What Are Summary Statistics?
Summary statistics describe a dataset with a few key numbers. Instead of reading all 100 values, you can say "the average is 85" and instantly understand the data.
scores = [85, 92, 78, 95, 88]
print("Min:", min(scores)) # 78
print("Max:", max(scores)) # 95
print("Sum:", sum(scores)) # 438
print("Count:", len(scores)) # 5
print("Mean:", sum(scores) / len(scores)) # 87.6
💡
Mean vs. Median
The mean (average) is affected by extreme values (outliers). The median (middle value when sorted) is more robust.

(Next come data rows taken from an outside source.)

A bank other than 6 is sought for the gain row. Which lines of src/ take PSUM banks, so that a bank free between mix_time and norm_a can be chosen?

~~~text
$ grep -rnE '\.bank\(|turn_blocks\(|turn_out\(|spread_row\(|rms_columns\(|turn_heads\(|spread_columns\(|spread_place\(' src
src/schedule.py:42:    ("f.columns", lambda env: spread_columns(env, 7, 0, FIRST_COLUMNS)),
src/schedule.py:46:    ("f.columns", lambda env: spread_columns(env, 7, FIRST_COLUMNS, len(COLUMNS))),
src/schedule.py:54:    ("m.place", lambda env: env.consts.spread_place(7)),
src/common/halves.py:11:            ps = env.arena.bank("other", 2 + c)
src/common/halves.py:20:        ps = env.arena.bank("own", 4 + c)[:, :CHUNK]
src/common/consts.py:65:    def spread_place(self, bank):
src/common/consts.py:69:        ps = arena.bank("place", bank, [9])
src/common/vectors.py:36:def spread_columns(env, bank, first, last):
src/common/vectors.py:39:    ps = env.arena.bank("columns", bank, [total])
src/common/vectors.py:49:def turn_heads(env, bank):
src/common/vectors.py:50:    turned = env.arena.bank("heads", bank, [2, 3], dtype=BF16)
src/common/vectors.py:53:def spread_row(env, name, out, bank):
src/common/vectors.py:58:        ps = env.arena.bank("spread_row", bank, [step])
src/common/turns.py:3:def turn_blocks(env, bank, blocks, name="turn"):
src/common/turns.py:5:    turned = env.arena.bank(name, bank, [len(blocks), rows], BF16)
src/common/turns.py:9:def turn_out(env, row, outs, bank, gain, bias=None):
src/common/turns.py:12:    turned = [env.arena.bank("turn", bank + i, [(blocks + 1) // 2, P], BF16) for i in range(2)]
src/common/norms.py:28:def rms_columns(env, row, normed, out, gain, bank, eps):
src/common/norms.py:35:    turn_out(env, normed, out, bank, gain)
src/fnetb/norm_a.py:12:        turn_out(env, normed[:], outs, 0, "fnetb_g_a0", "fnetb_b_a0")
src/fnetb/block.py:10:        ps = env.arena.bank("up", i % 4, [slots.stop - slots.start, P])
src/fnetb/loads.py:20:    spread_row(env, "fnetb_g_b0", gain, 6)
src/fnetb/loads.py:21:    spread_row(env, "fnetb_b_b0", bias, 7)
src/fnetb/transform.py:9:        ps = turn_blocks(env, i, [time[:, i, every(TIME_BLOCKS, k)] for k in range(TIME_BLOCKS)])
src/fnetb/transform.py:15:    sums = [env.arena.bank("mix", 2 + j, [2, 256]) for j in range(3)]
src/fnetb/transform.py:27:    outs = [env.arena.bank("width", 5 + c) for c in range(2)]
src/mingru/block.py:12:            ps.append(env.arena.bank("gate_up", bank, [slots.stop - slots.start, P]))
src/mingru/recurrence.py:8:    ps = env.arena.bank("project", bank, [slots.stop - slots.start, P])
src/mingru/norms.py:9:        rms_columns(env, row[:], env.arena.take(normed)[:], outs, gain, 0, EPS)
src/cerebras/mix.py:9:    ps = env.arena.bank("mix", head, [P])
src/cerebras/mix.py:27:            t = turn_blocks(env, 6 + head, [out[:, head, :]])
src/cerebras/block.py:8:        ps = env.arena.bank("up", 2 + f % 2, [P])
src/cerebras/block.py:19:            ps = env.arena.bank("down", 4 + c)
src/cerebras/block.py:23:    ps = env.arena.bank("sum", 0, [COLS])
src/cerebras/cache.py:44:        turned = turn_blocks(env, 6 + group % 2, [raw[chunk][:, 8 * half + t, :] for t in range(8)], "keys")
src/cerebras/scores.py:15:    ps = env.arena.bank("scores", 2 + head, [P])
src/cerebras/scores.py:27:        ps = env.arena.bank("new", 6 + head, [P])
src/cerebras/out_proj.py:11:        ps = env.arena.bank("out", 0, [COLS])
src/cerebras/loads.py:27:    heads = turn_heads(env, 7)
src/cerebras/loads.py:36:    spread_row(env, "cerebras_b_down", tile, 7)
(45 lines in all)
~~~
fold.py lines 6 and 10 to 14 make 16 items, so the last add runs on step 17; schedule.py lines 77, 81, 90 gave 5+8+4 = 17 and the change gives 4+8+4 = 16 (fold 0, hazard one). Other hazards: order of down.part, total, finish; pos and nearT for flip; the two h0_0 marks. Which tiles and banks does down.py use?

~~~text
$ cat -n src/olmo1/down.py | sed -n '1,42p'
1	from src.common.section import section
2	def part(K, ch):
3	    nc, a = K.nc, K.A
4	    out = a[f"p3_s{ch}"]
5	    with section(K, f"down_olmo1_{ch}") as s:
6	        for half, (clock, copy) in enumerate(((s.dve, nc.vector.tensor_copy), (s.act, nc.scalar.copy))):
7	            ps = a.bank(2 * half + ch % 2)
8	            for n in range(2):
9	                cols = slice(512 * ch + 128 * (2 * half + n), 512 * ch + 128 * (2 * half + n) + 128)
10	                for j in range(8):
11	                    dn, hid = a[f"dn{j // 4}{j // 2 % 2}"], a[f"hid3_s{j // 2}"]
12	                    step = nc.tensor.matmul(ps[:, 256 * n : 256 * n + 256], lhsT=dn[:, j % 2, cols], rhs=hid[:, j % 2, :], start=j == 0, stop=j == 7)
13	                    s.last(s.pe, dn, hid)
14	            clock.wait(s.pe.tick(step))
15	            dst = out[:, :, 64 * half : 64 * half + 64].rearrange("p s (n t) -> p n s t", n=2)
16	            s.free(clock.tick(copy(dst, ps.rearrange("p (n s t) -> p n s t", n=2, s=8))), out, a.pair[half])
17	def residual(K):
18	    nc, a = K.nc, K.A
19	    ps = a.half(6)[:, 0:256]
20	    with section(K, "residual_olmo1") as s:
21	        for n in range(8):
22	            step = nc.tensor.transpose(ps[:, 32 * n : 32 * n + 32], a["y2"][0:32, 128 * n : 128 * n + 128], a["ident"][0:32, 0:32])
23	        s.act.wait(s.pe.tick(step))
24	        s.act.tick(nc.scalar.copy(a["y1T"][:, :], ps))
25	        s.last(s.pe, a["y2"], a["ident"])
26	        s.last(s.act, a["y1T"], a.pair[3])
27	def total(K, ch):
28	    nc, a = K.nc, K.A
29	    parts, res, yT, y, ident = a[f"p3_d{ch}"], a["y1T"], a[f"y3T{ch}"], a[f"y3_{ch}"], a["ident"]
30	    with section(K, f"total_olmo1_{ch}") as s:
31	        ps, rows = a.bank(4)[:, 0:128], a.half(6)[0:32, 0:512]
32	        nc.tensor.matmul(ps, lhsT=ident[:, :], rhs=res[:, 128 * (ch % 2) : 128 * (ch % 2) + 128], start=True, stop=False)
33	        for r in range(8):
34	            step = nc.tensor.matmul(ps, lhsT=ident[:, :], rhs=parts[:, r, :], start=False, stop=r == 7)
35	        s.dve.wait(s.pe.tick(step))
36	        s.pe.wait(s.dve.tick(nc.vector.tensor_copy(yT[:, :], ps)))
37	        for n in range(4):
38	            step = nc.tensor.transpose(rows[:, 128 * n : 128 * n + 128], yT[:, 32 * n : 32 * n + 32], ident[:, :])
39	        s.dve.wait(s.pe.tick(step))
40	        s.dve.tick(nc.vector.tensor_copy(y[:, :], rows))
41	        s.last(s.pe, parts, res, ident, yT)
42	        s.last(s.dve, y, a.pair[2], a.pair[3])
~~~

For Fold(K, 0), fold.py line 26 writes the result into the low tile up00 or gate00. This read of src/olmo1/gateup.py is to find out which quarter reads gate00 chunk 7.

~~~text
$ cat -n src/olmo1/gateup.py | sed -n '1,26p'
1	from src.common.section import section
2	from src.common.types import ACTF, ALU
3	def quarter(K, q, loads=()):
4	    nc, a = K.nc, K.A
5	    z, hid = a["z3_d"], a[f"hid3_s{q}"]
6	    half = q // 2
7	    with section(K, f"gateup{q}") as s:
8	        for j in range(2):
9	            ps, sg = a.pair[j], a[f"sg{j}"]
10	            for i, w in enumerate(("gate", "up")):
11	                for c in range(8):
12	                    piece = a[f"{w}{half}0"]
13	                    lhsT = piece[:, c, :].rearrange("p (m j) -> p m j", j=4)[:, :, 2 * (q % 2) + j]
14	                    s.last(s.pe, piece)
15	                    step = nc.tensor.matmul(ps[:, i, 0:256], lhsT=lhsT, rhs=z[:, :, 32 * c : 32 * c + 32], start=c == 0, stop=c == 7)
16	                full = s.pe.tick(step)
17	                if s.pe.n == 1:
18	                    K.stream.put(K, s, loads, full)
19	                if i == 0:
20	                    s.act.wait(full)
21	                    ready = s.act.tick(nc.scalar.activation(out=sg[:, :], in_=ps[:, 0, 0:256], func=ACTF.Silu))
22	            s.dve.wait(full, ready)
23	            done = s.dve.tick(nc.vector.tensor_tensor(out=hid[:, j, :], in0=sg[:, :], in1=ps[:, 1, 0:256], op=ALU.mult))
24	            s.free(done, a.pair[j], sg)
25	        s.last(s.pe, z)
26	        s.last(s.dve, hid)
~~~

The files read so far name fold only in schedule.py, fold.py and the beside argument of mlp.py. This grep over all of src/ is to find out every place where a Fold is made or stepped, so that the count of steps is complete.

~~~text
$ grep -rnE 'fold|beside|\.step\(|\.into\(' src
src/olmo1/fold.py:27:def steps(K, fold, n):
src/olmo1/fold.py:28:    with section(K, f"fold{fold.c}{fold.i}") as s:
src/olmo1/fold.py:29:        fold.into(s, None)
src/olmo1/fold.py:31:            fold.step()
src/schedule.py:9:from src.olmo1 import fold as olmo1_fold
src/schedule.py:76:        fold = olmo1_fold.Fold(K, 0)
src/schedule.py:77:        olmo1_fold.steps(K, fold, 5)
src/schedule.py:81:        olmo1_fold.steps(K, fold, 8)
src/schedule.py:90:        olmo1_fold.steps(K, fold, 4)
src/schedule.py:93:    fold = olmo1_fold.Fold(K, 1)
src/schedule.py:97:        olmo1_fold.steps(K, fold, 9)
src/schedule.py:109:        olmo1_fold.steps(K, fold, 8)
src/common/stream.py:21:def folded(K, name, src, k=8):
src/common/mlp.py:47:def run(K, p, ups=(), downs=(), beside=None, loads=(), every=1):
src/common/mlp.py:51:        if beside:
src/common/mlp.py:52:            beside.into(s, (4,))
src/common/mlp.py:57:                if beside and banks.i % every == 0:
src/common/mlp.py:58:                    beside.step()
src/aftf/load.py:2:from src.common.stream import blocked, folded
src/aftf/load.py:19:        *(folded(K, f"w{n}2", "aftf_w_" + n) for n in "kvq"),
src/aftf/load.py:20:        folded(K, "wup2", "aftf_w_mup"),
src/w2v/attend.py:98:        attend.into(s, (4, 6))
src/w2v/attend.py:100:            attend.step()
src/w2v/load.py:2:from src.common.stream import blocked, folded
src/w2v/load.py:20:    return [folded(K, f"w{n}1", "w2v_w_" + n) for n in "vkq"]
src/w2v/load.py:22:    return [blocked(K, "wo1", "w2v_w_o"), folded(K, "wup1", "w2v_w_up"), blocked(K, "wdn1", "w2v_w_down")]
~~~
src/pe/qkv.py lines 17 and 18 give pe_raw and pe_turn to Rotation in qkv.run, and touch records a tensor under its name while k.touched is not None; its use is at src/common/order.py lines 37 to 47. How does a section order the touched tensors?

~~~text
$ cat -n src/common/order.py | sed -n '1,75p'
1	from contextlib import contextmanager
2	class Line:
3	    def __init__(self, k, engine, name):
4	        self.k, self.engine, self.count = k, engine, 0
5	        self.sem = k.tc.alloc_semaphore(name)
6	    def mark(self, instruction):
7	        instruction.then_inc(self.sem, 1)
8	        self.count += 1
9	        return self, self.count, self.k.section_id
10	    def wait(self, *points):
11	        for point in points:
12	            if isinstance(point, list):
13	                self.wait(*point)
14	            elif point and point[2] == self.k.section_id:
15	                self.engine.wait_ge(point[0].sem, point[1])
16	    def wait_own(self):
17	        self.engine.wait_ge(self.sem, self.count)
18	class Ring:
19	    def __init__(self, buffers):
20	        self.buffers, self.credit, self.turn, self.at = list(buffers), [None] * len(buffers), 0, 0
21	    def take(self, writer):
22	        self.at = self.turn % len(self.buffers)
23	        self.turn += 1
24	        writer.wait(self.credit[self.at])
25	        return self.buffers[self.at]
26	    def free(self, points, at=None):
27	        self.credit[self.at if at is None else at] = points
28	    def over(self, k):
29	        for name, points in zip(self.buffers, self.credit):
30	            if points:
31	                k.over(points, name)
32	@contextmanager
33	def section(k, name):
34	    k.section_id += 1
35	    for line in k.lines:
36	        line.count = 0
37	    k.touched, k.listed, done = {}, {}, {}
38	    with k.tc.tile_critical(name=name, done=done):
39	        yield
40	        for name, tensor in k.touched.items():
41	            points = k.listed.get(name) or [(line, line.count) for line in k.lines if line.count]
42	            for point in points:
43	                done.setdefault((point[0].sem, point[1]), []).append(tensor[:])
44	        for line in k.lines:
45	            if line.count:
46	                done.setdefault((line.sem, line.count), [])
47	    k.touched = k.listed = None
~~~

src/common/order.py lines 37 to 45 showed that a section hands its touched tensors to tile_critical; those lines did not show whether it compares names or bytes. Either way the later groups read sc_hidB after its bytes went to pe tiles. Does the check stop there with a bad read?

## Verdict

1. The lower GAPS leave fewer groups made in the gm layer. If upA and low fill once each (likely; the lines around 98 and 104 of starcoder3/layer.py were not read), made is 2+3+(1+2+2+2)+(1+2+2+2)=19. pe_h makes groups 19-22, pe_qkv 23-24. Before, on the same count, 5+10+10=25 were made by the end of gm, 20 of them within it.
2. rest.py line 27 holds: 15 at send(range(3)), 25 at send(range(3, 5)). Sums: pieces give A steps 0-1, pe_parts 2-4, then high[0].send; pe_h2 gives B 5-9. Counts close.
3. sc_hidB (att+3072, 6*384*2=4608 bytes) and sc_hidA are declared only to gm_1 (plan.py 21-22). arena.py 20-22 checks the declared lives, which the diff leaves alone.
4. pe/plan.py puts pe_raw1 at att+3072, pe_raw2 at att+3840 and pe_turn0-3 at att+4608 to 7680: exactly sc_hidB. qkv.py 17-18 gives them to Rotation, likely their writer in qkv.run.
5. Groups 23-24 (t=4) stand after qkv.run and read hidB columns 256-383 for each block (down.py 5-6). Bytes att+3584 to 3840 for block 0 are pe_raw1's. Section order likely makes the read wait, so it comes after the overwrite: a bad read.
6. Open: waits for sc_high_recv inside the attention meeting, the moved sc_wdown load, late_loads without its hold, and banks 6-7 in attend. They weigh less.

Always check both!
The statistics Module
Python's built-in statistics module gives you median and mode without writing the formulas yourself:
import statistics
scores = [85, 92, 78, 95, 88, 85]
print("Median:", statistics.median(scores)) # 86.5
print("Mode:", statistics.mode(scores)) # 85
Range and Spread
The range tells you how spread out the data is — the difference between the highest and lowest values:
data_range = max(scores) - min(scores)
print("Range:", data_range)
🆕
Outlier Effect
If a student scores 20 in a class where everyone else scored 90, the mean drops to ~83 but the median stays near 90. That's why data scientists always look at both!